==== Source material

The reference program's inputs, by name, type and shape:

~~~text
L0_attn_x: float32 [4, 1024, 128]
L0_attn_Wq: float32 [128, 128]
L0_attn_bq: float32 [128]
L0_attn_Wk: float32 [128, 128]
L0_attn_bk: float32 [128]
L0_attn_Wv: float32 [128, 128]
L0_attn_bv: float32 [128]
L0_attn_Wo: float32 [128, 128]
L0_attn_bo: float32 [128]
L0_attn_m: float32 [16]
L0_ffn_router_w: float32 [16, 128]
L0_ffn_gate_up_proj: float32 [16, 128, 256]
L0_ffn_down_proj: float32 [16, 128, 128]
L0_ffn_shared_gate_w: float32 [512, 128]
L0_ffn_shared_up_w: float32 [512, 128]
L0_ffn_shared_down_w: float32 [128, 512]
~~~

========

**What you should do**
Restate, please, word for word the span of records running from the first line to the line bearing "L0_attn_Wv: float32 [128, 128]", both included, and nothing outside it.

**Written reply**
The reference program's inputs, by name, type and shape:

~~~text
L0_attn_x: float32 [4, 1024, 128]
L0_attn_Wq: float32 [128, 128]
L0_attn_bq: float32 [128]
L0_attn_Wk: float32 [128, 128]
L0_attn_bk: float32 [128]
L0_attn_Wv: float32 [128, 128]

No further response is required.